Martin Bailey: “I find this style of fuzzy feedback guitar too loose and noisy. Great vocals though, punky at times. The drums are heavy, vocals powerful, let down by guitar when it gets too muddy or psychedelic. Bloody racket (I say this as a Slayer fan). Noise doesn’t mean heavy. Credence Clearwater Revival to me, although similar in some ways, have a heavier sound at times as it’s tighter and punchier.”

Chuck Miller listened to it first time around: “Definitely the first Classic Rock Album for me. I remember just like it was yesterday . Me and my buddy picked up because of the cover of Summertime Blues. We lit one up put in on the turntable and I was hooked. Platted everyday for three months straight. Just ain’t no cure.”
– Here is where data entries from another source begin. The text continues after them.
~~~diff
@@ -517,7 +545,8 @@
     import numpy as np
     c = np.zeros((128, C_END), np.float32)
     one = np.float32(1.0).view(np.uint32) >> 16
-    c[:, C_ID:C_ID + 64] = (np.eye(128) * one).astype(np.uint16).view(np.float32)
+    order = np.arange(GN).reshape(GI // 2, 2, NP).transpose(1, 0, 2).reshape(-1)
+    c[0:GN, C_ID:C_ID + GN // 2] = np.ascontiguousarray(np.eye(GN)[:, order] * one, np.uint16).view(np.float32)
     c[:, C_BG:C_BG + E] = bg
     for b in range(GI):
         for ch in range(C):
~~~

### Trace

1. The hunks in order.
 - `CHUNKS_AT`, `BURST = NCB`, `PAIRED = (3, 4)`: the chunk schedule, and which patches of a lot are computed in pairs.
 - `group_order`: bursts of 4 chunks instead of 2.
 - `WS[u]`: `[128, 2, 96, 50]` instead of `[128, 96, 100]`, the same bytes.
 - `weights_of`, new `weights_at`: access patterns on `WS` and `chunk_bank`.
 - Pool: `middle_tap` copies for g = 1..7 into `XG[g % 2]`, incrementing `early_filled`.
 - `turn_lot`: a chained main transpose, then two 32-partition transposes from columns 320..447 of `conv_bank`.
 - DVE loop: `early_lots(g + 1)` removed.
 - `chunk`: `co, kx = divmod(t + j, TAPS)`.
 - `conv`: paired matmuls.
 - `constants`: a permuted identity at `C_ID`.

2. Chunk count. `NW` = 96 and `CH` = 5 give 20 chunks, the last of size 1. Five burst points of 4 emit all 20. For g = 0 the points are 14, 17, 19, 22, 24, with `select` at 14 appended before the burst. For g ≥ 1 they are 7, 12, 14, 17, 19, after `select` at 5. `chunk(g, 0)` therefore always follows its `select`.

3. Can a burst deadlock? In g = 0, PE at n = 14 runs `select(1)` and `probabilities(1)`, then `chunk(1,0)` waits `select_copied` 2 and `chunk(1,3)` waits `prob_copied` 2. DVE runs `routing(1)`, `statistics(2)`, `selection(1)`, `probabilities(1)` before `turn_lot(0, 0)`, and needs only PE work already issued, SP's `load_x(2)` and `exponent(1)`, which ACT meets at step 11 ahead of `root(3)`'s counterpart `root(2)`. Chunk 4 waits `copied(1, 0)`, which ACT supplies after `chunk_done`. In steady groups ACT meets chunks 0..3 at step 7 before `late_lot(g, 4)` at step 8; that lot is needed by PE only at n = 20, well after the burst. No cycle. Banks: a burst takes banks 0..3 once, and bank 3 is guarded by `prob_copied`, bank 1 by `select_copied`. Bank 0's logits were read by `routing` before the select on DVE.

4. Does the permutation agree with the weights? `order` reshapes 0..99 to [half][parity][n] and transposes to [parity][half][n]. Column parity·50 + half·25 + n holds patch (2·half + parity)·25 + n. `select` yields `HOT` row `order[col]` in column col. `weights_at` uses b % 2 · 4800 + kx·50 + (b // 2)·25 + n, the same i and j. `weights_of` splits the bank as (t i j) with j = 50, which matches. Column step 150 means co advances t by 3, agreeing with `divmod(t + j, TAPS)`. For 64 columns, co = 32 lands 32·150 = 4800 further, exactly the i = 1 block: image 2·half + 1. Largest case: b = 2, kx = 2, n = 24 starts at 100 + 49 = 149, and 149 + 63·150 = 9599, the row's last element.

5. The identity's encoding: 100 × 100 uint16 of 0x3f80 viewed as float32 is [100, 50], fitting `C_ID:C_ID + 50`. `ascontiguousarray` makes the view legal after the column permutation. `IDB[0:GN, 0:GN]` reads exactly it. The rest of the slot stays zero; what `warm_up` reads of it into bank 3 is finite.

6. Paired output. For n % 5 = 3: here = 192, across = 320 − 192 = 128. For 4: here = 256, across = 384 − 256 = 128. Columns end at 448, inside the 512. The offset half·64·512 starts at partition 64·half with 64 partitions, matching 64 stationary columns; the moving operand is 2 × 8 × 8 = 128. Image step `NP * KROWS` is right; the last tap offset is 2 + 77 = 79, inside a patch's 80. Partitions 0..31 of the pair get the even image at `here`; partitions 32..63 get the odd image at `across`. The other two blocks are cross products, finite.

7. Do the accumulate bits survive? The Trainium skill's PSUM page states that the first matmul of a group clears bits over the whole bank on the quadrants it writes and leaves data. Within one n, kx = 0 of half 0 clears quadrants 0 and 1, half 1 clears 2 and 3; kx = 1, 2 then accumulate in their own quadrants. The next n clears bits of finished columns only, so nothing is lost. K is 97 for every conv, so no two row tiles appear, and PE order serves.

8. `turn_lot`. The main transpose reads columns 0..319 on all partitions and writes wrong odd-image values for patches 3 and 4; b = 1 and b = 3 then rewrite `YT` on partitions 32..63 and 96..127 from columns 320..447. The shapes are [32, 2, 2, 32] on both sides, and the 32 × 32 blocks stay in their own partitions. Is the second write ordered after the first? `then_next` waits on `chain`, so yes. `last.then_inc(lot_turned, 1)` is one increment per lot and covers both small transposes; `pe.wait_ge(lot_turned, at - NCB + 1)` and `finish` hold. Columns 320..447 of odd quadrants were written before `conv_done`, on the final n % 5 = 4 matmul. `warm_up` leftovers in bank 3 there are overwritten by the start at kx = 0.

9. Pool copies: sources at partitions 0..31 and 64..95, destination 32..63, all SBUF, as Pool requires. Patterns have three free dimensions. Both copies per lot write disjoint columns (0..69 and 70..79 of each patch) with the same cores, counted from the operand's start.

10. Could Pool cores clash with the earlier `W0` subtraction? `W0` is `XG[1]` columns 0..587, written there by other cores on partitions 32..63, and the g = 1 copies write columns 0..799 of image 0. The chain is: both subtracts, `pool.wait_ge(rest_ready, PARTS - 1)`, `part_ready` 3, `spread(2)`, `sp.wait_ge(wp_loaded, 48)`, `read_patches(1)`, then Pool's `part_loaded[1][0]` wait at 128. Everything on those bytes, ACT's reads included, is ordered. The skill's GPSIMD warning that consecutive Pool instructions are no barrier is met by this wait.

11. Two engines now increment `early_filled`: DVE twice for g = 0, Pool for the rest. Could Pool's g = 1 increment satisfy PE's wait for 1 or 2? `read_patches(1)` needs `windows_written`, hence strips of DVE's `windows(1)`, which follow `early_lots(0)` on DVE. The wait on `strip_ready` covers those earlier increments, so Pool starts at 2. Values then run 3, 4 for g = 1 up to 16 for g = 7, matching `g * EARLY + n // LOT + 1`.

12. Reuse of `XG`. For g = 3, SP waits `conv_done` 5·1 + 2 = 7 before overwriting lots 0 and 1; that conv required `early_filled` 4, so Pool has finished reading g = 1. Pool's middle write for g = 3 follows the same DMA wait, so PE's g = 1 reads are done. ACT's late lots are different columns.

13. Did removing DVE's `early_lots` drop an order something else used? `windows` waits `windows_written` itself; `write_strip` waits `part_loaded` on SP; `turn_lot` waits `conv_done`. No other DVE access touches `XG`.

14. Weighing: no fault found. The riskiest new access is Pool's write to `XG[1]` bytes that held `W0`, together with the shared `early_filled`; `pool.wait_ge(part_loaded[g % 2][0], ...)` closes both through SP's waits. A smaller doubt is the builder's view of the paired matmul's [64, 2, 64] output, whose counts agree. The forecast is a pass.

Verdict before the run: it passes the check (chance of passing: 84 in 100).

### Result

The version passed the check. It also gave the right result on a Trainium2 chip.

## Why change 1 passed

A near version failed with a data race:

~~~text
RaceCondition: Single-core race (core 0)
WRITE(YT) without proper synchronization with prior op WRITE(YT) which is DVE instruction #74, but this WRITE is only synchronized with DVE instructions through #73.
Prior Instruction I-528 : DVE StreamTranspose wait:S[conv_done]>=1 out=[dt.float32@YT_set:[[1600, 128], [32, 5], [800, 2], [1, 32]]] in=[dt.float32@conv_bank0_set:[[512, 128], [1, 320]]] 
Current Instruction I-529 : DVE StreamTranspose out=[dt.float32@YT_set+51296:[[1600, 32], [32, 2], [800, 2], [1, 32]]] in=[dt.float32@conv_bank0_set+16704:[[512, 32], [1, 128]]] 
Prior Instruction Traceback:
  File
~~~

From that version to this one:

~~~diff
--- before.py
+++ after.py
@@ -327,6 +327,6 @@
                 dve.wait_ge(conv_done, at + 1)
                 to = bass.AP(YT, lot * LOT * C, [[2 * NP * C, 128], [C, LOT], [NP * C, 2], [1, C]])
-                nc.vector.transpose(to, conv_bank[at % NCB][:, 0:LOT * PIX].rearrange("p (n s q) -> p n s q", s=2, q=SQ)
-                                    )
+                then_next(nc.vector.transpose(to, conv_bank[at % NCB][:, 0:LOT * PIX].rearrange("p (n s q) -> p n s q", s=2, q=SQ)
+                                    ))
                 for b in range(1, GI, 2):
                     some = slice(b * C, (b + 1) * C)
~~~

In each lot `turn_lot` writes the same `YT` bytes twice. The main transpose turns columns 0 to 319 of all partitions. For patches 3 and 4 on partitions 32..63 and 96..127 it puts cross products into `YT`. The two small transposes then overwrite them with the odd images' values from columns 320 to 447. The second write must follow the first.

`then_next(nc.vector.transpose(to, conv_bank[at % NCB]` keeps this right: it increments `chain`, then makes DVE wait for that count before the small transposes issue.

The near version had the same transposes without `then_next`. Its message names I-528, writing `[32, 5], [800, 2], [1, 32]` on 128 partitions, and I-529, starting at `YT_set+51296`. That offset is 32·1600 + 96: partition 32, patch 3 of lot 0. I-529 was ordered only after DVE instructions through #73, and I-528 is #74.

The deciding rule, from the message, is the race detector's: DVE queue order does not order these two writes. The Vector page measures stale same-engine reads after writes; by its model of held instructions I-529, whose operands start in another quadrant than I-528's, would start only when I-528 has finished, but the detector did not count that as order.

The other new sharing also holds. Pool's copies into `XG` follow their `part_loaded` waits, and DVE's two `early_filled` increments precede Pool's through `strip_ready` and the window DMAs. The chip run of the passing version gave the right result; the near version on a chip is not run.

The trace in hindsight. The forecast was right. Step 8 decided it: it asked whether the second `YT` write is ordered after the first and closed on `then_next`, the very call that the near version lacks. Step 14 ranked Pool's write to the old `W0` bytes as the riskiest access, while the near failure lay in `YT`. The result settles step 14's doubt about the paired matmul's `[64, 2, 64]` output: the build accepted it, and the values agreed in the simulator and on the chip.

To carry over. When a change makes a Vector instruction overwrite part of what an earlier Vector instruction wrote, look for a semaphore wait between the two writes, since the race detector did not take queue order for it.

Not everyone was as positive, reflecting the final score:

610 (89 votes cast, with a score of 542)

Alistair McIntösh summed up the negatives well: “I’m afraid I found this album very dull. It’s not heavy metal by any definition and isn’t even very good as a blues album. I appreciate that I have the benefit of 50 years of perspective but it hasn’t aged well so couldn’t be considered ‘classic’. I have heard later Blue Cheer songs which are better. Obviously most of these are covers but it’s just pure self-indulgent psychedelia.”